公暁の記録【吾妻鏡】-No17-

弥源太兵衛尉なる人物が何者であったか?は吾妻鏡からは探れず

歴史研究者の皆様によりその正体が明かされる日が来ることを祈るばかりですが

吾妻鏡によれば、三浦義村の屋敷へ公暁の手紙を届けた人物として書かれています。

この時、公暁は備中阿闍梨と言われる人物の屋敷に滞在中だったと思われます。

そこから三浦義村の屋敷へ使者を出したのかな?と想像しています。

これも想像の域を出ない話にはなりますが、公暁の滞在先と三浦義村の屋敷は

左程、遠い距離ではなかったと思いますが、大雪で天候も悪く、弥源太兵衛尉が三浦義村の屋敷

に行くのは容易ではなかったと想像しています。

頑張った!弥源太兵衛尉ですが、登場は1度きりです。

彼の本名も1度も登場していません。もしかしたら、三浦義村以外に協力してくれそうな人達の家を

周り、支援を訴えていたかも知れません。記録にはありませんが・・・・

三浦義村に手紙を渡し、公暁の元へ帰ったのか?

それとも、その場で三浦義村の指示で命を落としているのか・・・・

個人的には、公暁の元へ無事に帰っていてほしいと願うばかりです。

公暁の手紙には、こう書かれていたと言います。

「将軍の座は空席となった。自分こそが東国の棟梁である。すぐに討議を進め、手続きをする様に」

源実朝の首を持っている公暁の強気な姿勢が表れている様に思えます。

吾妻鏡によれば、三浦義村は暫く、言葉が出ない程に、泣いたそうです。

乳母夫としての役目を果たし、公暁を護るべきか?

鎌倉の御家人としての役目を果たすべきか?

三浦義村にも深い葛藤があったのではないのでしょうか。

三浦義村は「まず、我が邸宅へお越しください。迎えの兵を出します」と返事をしたそうです。

三浦義村が使者にこう伝えた。と記録されています。

この使者とは、先に登場した弥源太兵衛尉のことなのか?

三浦氏の家臣のことなのか?

どちらとも理解できる記載です。

弥源太兵衛尉をその場で討ち取り、三浦氏の家臣を使者とした。可能性もある気がします。

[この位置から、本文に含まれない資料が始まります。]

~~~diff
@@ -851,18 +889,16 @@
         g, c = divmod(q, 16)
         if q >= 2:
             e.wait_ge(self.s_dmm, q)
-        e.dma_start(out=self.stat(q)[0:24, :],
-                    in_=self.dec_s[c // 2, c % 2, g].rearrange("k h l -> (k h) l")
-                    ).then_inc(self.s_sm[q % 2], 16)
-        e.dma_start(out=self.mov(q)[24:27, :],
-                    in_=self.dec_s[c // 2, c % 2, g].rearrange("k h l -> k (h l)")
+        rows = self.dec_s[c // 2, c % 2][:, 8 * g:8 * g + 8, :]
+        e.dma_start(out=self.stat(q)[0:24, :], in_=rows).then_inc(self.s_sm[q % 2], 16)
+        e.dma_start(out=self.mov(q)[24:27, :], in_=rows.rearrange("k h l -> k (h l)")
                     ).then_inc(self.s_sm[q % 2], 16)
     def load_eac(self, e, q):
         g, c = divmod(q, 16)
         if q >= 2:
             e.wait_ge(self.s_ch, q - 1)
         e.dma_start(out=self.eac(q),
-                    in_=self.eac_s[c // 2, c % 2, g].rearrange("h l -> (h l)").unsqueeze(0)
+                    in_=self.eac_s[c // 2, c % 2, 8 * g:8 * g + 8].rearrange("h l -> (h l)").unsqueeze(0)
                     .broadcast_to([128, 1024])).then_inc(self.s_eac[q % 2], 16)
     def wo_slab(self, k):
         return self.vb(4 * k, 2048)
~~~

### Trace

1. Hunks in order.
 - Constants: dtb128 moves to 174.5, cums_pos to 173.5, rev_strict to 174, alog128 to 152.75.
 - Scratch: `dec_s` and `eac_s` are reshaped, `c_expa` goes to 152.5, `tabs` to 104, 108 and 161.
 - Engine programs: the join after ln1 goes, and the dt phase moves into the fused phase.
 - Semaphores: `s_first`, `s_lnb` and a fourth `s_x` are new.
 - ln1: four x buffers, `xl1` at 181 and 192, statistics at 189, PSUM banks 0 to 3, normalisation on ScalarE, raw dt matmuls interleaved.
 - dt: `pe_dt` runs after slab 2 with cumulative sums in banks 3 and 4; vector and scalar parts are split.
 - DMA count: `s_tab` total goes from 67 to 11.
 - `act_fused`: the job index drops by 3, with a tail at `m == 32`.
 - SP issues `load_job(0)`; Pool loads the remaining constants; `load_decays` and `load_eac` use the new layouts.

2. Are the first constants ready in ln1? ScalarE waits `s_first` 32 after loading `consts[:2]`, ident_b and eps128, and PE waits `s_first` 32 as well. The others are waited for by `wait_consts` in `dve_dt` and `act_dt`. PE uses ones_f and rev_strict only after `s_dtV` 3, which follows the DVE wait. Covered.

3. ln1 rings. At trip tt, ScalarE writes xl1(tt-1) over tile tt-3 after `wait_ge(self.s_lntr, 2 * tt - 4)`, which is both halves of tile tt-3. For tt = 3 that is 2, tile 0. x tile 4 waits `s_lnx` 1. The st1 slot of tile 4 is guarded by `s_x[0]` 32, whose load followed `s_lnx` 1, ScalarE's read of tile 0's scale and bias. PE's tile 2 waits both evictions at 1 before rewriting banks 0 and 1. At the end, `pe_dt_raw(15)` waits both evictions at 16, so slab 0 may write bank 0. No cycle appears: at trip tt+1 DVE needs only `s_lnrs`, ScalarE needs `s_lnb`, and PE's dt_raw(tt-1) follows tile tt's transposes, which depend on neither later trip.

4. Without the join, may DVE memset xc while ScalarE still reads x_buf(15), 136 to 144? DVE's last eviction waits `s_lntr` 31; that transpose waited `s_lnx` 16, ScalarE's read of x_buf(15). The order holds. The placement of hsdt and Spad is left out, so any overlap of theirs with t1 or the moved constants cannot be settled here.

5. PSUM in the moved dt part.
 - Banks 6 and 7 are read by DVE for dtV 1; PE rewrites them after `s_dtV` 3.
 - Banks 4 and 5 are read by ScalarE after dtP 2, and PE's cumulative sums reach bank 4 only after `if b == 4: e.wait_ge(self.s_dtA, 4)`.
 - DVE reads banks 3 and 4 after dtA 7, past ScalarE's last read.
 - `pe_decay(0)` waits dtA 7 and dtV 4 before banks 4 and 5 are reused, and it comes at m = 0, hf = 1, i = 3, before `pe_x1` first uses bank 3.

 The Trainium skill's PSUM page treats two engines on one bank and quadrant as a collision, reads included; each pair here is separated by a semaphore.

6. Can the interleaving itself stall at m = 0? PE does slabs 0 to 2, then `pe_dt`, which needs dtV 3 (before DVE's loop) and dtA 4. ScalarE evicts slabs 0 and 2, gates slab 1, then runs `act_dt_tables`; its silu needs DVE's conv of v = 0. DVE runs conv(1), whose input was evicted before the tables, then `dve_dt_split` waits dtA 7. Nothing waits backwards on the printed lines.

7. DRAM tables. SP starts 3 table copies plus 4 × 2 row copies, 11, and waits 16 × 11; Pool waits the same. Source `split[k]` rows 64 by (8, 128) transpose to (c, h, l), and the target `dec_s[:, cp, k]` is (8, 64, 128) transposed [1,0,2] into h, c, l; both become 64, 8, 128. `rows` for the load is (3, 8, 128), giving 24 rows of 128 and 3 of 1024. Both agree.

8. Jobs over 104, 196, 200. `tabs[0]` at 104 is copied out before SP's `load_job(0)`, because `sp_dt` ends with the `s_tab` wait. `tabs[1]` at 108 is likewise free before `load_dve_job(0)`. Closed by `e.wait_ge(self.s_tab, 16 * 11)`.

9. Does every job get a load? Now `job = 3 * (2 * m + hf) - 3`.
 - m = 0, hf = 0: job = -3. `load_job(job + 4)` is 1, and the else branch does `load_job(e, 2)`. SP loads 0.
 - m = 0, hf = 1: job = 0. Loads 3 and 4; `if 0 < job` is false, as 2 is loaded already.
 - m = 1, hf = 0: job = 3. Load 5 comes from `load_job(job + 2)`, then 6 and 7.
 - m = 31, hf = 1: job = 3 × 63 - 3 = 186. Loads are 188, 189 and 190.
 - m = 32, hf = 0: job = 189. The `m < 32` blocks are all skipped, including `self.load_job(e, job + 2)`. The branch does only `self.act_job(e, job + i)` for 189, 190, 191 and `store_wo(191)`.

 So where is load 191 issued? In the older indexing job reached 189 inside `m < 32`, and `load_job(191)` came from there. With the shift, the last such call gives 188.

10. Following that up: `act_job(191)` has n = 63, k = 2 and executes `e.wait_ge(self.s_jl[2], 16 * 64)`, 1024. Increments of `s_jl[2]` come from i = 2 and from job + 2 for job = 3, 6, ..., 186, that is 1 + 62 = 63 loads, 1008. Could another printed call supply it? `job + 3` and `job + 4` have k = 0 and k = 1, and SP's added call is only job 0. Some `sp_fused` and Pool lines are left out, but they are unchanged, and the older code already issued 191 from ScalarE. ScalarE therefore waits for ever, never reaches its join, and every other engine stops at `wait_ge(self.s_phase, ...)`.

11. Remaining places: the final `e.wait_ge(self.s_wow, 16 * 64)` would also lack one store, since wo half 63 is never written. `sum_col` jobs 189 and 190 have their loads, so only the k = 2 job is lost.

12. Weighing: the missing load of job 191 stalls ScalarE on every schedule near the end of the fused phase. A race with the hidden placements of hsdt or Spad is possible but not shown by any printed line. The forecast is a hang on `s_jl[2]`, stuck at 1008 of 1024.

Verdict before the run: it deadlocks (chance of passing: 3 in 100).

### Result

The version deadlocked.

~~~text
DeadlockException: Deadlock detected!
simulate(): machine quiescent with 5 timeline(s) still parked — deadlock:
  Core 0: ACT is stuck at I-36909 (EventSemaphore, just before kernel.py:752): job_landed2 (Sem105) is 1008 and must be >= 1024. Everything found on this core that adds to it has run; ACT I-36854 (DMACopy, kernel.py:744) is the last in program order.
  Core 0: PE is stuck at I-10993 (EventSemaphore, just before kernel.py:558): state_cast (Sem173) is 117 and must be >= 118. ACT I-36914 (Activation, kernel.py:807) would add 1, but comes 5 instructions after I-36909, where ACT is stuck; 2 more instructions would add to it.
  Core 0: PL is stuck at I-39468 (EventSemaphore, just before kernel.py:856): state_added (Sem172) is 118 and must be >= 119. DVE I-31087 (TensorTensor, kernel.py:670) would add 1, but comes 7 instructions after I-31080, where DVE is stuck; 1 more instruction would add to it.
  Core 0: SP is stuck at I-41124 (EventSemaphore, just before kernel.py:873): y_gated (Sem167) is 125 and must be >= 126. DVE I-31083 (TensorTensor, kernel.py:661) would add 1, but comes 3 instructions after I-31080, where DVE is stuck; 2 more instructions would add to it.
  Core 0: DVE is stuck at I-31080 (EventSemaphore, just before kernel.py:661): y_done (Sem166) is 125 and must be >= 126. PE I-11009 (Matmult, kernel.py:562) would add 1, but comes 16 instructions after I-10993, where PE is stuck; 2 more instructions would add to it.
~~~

そもそも、弥源太兵衛尉と三浦義村に面識があったのか?無かったのか?も謎の1つでは

ないでしょうか。

三浦義村は、この後、別の使者を北条義時に向けて出しました。

公暁に対して、どの様に対処したらよいのか?判断を仰いだと思われます。

三浦義村は、乳母夫としてではなく、御家人としての対応を選択したと思われます。